Tuesday, October 16, 2012

One Hour at Death's Door

The lunchroom with its labyrinth of tables always seems to have the same number of people scattered around.  It always looks like less, but each time, I do a head count of twenty to twenty-five.  Never more.

Most sit alone, many sleep, their hunched over forms quiet at a round table large enough to hold a company of eight.  Yet, even those who sit two by two are alone, physically side by side though never speaking to one another.   It's as if this is not the place to make friends since most all are just passing through.

I have been going to the nursing home for several years now, one hour on the third Tuesday of every month.  One thing I have noticed is how the faces are rarely the same. While the turnover rate in such a facility has something to do with the random attendance, the truth is that most of them didn't come for a church service.

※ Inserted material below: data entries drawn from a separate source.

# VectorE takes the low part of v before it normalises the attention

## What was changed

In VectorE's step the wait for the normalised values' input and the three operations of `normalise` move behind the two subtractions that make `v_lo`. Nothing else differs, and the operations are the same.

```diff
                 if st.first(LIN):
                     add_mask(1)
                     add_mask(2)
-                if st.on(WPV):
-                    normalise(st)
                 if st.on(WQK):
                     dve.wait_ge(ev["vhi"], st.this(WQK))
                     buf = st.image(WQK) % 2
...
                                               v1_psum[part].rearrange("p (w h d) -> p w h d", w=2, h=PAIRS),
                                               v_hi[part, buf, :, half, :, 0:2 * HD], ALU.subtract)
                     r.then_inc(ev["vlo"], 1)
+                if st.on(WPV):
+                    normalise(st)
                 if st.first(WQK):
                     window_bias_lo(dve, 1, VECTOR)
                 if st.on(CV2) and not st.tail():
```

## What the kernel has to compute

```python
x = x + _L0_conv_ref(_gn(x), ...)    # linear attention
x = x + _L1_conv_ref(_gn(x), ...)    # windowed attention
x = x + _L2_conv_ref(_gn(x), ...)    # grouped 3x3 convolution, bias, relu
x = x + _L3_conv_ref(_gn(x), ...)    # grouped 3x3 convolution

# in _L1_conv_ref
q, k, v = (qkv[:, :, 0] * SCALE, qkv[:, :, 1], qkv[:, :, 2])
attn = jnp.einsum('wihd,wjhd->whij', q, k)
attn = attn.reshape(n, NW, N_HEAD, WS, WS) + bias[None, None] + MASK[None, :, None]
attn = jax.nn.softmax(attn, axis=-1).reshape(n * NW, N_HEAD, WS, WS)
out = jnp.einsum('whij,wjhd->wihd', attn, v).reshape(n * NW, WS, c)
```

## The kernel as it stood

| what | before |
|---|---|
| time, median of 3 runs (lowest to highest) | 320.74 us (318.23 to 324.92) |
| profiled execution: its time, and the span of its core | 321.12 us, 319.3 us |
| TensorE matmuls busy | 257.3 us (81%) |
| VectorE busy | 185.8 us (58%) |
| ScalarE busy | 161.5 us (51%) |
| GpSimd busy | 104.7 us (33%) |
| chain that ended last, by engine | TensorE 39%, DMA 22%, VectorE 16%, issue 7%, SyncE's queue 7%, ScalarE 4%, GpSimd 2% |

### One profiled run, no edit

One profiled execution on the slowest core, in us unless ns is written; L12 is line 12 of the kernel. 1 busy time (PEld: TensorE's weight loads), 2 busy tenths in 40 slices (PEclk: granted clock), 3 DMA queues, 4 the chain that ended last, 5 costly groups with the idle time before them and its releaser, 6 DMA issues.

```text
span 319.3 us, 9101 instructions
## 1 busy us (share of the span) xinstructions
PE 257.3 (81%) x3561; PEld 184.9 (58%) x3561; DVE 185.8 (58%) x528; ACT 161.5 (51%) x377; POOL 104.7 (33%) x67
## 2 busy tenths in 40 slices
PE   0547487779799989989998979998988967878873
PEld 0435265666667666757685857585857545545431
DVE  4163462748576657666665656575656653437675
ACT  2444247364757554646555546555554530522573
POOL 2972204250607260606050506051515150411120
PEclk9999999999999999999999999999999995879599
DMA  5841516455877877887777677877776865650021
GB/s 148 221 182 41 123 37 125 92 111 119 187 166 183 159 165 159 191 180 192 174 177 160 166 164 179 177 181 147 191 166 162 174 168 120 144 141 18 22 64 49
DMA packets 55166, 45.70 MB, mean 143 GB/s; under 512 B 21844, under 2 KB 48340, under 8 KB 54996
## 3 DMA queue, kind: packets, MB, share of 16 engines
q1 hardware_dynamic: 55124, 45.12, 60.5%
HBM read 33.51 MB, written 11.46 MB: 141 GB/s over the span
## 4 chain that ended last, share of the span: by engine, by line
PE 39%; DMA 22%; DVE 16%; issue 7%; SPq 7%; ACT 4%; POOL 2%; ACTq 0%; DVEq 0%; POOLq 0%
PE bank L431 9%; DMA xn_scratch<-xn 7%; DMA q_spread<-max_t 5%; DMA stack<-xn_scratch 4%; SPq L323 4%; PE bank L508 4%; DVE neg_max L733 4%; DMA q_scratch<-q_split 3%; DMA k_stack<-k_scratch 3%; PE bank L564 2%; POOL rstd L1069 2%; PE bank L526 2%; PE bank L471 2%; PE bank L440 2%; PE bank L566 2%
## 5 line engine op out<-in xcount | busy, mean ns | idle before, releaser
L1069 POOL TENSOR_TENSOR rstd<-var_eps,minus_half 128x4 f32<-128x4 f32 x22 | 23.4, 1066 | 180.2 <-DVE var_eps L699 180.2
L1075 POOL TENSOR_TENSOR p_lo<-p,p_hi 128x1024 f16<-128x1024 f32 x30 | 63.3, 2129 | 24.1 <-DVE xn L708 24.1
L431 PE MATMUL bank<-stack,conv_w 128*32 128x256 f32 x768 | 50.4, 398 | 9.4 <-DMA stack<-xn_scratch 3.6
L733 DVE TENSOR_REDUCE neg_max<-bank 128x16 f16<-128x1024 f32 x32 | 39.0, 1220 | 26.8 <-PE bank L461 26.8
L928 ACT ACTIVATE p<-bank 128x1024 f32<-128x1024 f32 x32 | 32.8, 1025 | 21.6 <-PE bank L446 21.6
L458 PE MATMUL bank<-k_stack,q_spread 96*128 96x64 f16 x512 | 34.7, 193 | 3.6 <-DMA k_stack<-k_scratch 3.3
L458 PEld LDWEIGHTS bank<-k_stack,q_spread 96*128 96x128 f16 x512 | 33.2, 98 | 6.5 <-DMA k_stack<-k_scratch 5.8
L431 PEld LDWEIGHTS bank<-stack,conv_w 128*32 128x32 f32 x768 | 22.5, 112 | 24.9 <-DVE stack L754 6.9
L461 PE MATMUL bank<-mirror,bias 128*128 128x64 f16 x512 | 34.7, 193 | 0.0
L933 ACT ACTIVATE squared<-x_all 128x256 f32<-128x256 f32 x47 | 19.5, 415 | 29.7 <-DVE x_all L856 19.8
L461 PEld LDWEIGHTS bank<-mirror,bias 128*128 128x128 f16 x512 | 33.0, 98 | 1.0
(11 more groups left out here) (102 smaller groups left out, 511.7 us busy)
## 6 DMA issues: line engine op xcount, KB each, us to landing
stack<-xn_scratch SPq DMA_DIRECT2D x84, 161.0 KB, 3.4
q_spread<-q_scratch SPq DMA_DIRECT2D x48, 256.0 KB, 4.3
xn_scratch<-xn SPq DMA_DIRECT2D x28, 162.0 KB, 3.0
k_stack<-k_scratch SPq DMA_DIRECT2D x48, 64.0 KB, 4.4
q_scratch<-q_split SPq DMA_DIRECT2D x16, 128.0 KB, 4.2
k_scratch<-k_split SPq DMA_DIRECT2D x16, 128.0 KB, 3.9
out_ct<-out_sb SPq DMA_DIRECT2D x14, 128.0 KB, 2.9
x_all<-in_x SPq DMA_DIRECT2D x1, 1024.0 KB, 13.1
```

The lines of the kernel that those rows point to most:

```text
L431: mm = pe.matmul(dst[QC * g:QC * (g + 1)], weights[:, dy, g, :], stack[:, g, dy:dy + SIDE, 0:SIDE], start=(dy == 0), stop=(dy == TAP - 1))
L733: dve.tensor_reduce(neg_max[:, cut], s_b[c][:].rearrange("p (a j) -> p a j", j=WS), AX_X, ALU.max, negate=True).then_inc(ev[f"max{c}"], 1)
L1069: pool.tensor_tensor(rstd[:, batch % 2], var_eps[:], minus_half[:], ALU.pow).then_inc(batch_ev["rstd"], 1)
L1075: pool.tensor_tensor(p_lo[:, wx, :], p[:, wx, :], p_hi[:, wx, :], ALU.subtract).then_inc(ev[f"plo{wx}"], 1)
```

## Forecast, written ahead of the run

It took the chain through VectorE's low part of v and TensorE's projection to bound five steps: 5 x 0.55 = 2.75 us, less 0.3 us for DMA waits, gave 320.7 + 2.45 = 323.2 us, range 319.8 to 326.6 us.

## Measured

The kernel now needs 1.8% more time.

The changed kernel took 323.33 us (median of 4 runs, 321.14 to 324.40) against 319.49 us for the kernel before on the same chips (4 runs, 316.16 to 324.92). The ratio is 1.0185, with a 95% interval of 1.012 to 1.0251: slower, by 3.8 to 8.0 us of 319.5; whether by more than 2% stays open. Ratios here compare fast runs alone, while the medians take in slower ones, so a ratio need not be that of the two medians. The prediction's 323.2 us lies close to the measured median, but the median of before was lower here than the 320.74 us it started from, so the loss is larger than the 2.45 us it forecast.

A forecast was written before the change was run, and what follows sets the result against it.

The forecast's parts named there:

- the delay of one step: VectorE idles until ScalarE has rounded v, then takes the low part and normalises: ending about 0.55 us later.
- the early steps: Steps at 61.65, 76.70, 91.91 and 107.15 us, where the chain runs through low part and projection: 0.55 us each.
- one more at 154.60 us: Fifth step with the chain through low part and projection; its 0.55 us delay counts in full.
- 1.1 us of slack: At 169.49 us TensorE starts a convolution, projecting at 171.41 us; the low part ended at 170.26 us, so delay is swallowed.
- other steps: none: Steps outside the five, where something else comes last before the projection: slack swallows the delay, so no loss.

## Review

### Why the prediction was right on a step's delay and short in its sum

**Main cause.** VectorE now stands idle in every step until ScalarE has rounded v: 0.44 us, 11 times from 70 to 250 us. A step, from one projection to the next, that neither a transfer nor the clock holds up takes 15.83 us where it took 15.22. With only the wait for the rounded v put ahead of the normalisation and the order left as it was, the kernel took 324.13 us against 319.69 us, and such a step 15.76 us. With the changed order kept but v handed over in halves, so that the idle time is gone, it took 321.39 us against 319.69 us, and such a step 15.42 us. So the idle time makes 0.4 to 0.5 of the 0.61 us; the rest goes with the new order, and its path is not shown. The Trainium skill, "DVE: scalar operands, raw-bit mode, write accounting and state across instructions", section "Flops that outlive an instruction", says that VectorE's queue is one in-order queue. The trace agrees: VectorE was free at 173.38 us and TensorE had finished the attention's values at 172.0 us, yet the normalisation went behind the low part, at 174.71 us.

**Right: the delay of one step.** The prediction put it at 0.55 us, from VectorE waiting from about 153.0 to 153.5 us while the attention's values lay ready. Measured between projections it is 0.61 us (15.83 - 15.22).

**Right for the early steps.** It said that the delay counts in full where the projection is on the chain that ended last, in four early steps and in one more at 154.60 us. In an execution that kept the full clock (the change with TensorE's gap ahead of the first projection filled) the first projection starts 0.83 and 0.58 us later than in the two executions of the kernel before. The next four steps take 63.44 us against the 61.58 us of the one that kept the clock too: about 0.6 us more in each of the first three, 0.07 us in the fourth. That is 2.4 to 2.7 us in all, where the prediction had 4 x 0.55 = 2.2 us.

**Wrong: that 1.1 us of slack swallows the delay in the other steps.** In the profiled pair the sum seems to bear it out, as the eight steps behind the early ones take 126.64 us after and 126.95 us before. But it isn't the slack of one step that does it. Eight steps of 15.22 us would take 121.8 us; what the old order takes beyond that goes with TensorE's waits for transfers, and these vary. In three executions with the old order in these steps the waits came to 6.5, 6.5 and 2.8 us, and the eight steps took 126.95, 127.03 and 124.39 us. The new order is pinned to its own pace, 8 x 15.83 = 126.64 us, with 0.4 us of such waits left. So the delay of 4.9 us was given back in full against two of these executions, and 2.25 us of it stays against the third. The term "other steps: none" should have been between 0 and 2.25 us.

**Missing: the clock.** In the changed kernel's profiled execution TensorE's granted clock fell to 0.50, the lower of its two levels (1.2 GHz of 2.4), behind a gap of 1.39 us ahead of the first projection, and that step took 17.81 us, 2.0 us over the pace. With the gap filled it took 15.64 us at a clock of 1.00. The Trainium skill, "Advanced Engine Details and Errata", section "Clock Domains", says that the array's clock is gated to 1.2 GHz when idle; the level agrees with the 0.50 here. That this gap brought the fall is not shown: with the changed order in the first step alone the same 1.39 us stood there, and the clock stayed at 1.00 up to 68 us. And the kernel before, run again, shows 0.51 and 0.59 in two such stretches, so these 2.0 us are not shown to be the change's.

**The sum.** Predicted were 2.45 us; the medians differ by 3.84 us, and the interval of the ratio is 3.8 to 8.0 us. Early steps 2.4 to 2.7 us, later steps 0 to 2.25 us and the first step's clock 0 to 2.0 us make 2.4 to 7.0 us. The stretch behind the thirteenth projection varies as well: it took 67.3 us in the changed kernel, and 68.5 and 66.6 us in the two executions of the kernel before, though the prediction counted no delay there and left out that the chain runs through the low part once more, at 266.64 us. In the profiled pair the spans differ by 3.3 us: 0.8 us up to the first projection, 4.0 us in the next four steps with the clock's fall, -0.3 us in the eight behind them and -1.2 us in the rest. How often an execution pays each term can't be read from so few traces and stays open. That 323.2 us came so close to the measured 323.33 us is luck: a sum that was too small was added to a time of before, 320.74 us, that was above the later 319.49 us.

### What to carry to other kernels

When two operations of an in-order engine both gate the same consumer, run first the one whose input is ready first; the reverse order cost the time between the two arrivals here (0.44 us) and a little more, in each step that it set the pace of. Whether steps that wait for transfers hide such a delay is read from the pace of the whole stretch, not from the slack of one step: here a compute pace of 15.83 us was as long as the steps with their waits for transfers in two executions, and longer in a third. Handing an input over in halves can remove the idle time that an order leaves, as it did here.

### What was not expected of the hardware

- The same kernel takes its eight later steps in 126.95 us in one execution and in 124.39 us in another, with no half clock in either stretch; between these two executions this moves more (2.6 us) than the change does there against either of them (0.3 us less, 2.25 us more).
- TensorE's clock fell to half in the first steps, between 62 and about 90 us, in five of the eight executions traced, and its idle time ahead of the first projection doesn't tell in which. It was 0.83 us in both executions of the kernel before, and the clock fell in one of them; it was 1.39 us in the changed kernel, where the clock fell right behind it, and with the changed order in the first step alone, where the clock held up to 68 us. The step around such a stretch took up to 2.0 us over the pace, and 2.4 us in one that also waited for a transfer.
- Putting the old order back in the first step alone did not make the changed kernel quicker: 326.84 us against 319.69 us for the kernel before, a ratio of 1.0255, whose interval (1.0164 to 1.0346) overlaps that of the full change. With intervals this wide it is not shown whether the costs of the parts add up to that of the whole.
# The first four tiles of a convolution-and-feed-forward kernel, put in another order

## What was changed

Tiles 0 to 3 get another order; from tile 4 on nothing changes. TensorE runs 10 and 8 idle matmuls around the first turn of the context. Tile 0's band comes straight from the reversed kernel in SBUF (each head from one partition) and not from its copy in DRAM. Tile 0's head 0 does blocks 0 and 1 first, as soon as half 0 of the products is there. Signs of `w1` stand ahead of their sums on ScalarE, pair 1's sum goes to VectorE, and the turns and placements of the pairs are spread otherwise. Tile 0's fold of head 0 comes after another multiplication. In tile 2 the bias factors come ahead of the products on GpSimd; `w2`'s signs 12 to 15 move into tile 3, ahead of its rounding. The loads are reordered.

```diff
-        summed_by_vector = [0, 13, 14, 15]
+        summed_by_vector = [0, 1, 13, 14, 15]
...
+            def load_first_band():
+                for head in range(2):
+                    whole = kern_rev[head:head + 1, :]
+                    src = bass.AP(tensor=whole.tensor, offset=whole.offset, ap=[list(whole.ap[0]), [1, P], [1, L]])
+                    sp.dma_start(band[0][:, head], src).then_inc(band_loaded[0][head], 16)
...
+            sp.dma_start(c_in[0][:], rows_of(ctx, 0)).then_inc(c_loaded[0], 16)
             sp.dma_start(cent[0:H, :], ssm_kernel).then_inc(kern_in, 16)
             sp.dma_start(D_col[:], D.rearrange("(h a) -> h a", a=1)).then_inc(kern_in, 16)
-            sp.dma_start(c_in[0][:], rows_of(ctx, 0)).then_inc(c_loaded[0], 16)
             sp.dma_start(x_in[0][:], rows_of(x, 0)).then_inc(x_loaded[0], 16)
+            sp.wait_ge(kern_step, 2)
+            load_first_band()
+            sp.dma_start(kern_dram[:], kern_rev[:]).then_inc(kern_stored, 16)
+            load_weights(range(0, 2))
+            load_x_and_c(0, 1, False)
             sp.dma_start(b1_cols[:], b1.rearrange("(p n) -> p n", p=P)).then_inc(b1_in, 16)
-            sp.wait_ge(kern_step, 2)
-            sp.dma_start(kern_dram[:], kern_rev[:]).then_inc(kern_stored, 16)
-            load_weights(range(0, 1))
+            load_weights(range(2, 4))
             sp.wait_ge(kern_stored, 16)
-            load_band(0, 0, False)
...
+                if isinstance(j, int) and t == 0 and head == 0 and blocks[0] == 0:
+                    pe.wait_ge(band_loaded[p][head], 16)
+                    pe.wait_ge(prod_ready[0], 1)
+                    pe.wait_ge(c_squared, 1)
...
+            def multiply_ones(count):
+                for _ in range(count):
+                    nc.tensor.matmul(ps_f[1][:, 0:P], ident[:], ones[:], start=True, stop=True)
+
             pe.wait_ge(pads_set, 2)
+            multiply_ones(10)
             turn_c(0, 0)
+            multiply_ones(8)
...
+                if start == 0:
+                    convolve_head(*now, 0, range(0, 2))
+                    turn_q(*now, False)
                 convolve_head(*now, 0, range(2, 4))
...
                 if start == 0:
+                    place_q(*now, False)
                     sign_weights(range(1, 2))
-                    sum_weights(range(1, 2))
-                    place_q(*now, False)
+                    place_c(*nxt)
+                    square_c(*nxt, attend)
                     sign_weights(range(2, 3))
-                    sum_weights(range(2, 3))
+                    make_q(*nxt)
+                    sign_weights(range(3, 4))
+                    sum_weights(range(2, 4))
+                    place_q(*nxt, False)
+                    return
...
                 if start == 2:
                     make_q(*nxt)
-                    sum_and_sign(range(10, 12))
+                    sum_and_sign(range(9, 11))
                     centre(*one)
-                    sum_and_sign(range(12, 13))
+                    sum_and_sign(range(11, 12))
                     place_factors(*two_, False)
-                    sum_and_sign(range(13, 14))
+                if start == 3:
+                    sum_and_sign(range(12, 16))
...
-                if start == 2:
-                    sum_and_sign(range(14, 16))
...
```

Some are waiting for coffee.  Some are waiting for their rooms to be cleaned so they can go back down the hall.  Others haven't moved since morning exercise, scheduled right before our half hour church service.

The woman who once grabbed my son Wyatt's stuffed Tigger and took off with it down the hall isn't there. Instead, a burly man sits at the far back table in front of the coffee pot.  He can't be older than my own father, a fact confirmed by the black military cap pulled down low on his brow, the word "Vietnam" embroidered in gold across the front.  Centered among the colored bars and stripes that all hold some unknown meaning is a pewter pin of a long barreled rifle.

I try to strike up a conversation, tell him that my father flew planes over there, but he isn't interested.  Although it sounds awkward, I feel compelled to speak the words, "Thank you for your service to our country."

He mumbles a thanks, and I move on.

Up front are a couple of the "regulars," those I would miss if they weren't there. 

One sports a new silver brace on her pinky finger--broken.  Last year, her arm was broken when she fell in the shower.  Today, she wears the same white silken muumuu dress as last time, the pretty one with the cardinal red paisley pattern. I give her a hug and smile, make some comment about her not being able to crochet until it heals.

She asks the twins for a hug, and they smile shyly as always before wrapping their arms around her girth.  It's like having another grandma.  She loves my small children, covets the hugs and energy found in such compact forms. 

Then, one of the wheelchair-bound men waves me over.  He tells me the same story every time I visit, as it's a story I could ever forget, the one about him having three holes in his heart when he was born.  He knows my face by now and holds his arm out, uncontrolled, until I grasp it for a firm handshake.

He is one who always wears a soiled dishcloth bib, whose peppery mustache and chin are almost always coated with remnants of his last meal of his ever-present frozen Coke

As the pastor brings the message, I watch this man spoon the oatmeal to his mouth.  He holds the spoon carefully above the bowl, patiently waiting for the brown-cinnamon goo to ooze off both sides.  Only then does he carefully lift it to his mouth.  He tries valiantly.  But with wobbly hands, he is no marksman.

Two seats by the piano are empty, those ladies likely down the hall at the Catholic service where another small group gathers to pray the rosary each morning at ten.  Of all the people I've encountered, they're the only two I've never seen separately.  One in a steel gray bun high on her head, the other with silver waves cropped above her shoulders--each visit, they claim they didn't know we were coming, and ask when we're coming back. Always the same question.  Always the same answer.

I wonder about the man who always came dressed in well-worn black slacks and a button-down long sleeve white shirt a couple sizes too small for his now-expanded waistline.  He always requested the same hymn.  I played it once.

While my children don't remember, I think of Maw Maw being in this service last November, just once as she passed through the home on her way out of this life. Even then, she didn't really remember me, although she played it off quite well.

Sometimes, I wonder if my actions make any difference.  My piano playing isn't anything worth noting unless you want to count the number of wrong notes.  My pastor is the one who does the important part by sharing the Word of God. All I do is give a few hugs, shake a few hands, offer a few words of encouragement and concern, and send my children around the room to "show Jesus' love." 

It's thirty days until my next visit....that's a long time in a place like this.  

1 comment:

  1. I worked in a nursing home for 3 months while the social worker took maternity leave. It is definately a place where serving is hard. Many residents are just hard to face at times, but if I was in a situation where I could not leave a building every new face would be important. Thank you for serving.